We're not as good as you (Obv)

I'm not sure what's worse, the fact that the girls still aren't sleeping through the night, or the looks some smug parents give us when we talk about the twins' sleeping habits.
I don't think there's a more judgmental group of folks than parents. Maybe right-wingers. Maybe other poker players. Maybe bloggers.
Nah.
Kate had tears rolling down her face this morning, and I think it was because of our battle last night with Andie. I know I'm whining here, but sometimes life really isn't fair. We've got twins. It's been a year. A year. I think we deserve a break and some sleeping through the night. If that wasn't enough, it took Jayden a year-and-a-half before he graced us with eight hours of sleep at a time.
I think we've paid our dues.
I know. You're probably raising your eyebrow. It's OK. Others do, too, like one of Kate's friends, who's 10-week-old baby is already sleeping from 9 p.m. to 10 a.m.
"What are you doing wrong?" she asked Kate, or she at the very least ACTED like she asked Kate that when Kate talked about our struggles with Andie, who continues to need a couple feedings a night and screamed for a half hour at 2 a.m. last night.
And i think that's why Kate was crying this morning. She was frustrated, sure, but it's the little, paper-cut looks and comments from her "friends" that just make it that much worse.
Sometimes life is not only fair, it just plain sucks.
It's especially frustrating to me because every run, every race and probably every climb - we'll find out this weekend, when I lead my 14ers group up our first mountain of the season - I battle a crushing fatigue, like I've got a tire tied to my ass. When I have slept well one or two times this month, the fatigue is gone and I run really well. So all I need is sleep, and I'm still not getting it.
Last week we took a break for the weekend for Kate's birthday. We went out to dinner, saw Indiana Jones (which sucked) and stayed in a swanky hotel in downtown Denver. Alone. Without the kids.
It was wonderful even if Kate's younger brother said, "Oh, dumping the kids off at Mom's and Dad's, eh?" I'm glad he didn't say that to me.

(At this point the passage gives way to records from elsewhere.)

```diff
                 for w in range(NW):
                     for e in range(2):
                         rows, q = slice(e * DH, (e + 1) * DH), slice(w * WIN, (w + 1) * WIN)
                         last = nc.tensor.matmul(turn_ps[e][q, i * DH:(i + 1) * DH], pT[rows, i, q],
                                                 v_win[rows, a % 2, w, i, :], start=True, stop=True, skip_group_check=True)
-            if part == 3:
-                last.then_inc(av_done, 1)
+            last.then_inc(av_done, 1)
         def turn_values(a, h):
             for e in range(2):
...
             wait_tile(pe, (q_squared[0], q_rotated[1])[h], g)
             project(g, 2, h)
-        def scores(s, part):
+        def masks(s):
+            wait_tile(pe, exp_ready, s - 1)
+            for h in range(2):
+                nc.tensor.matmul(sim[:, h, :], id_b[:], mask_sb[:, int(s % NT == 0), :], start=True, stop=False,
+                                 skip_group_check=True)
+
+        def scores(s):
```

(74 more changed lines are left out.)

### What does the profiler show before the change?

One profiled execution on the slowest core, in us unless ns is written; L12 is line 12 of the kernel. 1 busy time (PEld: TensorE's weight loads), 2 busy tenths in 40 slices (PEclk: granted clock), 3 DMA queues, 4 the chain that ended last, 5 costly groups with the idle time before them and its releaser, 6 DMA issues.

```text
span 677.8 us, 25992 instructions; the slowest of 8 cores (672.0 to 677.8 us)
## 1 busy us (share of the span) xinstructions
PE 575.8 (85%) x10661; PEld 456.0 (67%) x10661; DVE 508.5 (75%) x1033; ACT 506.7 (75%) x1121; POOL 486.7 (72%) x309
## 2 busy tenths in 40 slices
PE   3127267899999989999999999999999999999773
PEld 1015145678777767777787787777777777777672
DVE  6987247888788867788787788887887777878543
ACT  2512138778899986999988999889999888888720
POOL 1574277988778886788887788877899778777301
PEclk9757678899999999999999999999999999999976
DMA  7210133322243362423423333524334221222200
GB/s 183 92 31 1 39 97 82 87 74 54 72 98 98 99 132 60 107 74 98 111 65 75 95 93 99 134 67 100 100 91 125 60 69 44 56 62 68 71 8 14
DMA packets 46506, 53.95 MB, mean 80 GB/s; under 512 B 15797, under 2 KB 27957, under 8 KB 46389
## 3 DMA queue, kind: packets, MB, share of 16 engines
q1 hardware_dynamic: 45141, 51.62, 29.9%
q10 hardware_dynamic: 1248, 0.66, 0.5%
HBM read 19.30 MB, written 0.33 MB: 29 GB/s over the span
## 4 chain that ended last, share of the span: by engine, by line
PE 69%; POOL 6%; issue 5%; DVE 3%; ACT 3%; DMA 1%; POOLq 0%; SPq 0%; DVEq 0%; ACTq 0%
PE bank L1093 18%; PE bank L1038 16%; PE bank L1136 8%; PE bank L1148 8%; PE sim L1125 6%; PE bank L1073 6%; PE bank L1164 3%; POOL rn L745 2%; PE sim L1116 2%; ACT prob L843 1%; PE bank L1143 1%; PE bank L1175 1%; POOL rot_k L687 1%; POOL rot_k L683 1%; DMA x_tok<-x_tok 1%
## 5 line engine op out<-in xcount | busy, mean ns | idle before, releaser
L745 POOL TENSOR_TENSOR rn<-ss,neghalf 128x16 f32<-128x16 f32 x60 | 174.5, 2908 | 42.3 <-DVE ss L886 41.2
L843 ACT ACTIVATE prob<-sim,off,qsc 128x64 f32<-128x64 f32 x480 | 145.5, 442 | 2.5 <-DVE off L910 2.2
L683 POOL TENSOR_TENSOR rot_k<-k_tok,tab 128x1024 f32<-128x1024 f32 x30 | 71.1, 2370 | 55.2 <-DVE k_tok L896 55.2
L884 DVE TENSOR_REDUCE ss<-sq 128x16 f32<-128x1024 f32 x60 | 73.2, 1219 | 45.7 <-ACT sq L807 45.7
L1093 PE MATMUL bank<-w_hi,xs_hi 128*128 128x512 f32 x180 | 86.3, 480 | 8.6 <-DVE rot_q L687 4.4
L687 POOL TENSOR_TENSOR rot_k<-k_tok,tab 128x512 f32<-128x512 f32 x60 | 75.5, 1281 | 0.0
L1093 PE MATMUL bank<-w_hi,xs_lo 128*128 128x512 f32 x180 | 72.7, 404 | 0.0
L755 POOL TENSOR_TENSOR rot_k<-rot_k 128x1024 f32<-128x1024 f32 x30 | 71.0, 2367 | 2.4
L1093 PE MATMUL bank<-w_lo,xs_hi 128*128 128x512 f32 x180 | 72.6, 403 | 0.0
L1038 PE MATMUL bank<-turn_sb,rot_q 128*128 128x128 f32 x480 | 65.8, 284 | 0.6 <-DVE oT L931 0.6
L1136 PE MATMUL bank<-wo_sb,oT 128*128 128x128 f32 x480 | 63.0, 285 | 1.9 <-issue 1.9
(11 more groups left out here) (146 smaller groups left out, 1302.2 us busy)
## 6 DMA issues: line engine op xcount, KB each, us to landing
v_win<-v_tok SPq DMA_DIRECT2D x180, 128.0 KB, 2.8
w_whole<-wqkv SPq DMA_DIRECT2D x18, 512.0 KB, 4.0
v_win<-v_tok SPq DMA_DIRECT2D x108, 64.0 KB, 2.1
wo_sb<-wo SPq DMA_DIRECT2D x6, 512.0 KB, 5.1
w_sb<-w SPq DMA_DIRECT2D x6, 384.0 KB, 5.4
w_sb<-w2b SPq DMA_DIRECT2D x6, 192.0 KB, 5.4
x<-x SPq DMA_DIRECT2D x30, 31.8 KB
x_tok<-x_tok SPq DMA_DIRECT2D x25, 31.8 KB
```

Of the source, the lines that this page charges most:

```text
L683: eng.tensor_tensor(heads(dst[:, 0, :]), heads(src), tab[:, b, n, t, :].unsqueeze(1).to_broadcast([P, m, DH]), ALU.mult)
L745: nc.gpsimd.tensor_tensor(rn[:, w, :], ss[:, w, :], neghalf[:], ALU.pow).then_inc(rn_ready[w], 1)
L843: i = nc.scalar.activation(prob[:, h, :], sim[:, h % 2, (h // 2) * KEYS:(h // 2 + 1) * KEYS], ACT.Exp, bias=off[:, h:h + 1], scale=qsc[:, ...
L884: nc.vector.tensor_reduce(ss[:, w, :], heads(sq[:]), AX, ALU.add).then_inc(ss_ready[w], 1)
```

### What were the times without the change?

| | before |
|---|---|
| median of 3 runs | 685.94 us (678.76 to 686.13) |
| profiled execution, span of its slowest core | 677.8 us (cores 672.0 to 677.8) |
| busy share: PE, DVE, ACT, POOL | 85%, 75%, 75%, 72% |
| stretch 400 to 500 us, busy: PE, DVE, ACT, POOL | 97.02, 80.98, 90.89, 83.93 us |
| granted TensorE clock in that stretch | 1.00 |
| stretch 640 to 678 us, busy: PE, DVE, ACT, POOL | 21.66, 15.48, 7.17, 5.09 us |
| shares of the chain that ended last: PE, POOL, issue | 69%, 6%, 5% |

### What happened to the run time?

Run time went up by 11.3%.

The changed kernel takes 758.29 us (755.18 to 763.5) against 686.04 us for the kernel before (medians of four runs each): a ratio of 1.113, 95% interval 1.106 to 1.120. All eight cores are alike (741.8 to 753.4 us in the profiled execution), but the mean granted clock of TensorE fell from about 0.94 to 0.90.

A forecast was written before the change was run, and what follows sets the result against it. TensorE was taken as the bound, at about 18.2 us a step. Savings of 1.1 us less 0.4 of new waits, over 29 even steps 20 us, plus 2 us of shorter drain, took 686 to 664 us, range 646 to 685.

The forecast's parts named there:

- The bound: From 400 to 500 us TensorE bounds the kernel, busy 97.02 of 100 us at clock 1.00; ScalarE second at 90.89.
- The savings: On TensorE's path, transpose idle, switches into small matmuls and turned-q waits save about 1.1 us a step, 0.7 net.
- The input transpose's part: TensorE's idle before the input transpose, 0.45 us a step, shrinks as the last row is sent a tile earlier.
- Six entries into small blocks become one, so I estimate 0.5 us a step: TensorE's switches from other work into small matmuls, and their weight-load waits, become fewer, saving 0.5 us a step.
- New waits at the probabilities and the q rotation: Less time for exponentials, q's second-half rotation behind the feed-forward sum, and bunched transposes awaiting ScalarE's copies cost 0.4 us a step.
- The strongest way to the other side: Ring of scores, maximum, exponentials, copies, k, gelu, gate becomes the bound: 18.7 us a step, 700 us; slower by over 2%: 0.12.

Let's just say it would have made Thanksgivings uncomfortable.
Yes, it was wonderful, and yet sometimes weekends like that just make it that much harder to go back to the grind. In a way, a nice, relaxing time out just makes you miss them that much more.
Yes, we've talked to our doctor, and his answer was if they're going back to sleep after they eat - and usually they do - then they probably need the extra feedings.
So we don't know what to do other than let our kids cry it out, and after a half hour of it last night, my heart cracked and I went to get Andie, who was hysterical and sniffing and needed me to hold her before she fell asleep.
I guess I suck as a parent too.
Sorry if this seems angry. Sometimes I'm glad for a blog. I can vent to it (and you all) and maybe, possibly, feel better.
Soon.

8 comments:

Kris said...

I am so sorry! It sucks to be lacking sleep- especially for such a long time! And yes- judgemental parents are THE WORST!!!

I hope things get better soon! I'll be thinking lots of happy, restful thoughts for all of you.

MorningThunder said...

Hang in there man. I can not even imagine. You are definitely not alone. My neighbors have a 2 1/2 year old that still does not sleep through the night. They make her hot chocolate every night around 2 a.m., give it to her and stumble back to bed. Some kids are just stubborn and no amount of "crying it out" will change that. But what do I know, I have been lucky in this department.

MT

mookie99 said...

Bunch of BS to ask someone what they're doing wrong.

We've had the same routine with each of our kids and it took one of them well over a year to sleep through the night while it took another just 6 or 7 weeks.

madbrooklyn said...

Whiskey's the answer. If it doesn't work on the kiddies, then you can drink it.

: )

Okay, just kidding of course. Well, maybe...This is why Aunt Mary is never asked to baby sit for friends and family...

I too hope things get better soon!

-m

Love_elf said...

Hey Peaker!
My sister's baby Jaiden took about a year before he started sleeping through the night, and still has nights (at 18 months) when he wakes up.

A friend of mine with twins said that if one twin woke up at night, they would wake the other one for feeding too. That way, at least they are on the same schedule.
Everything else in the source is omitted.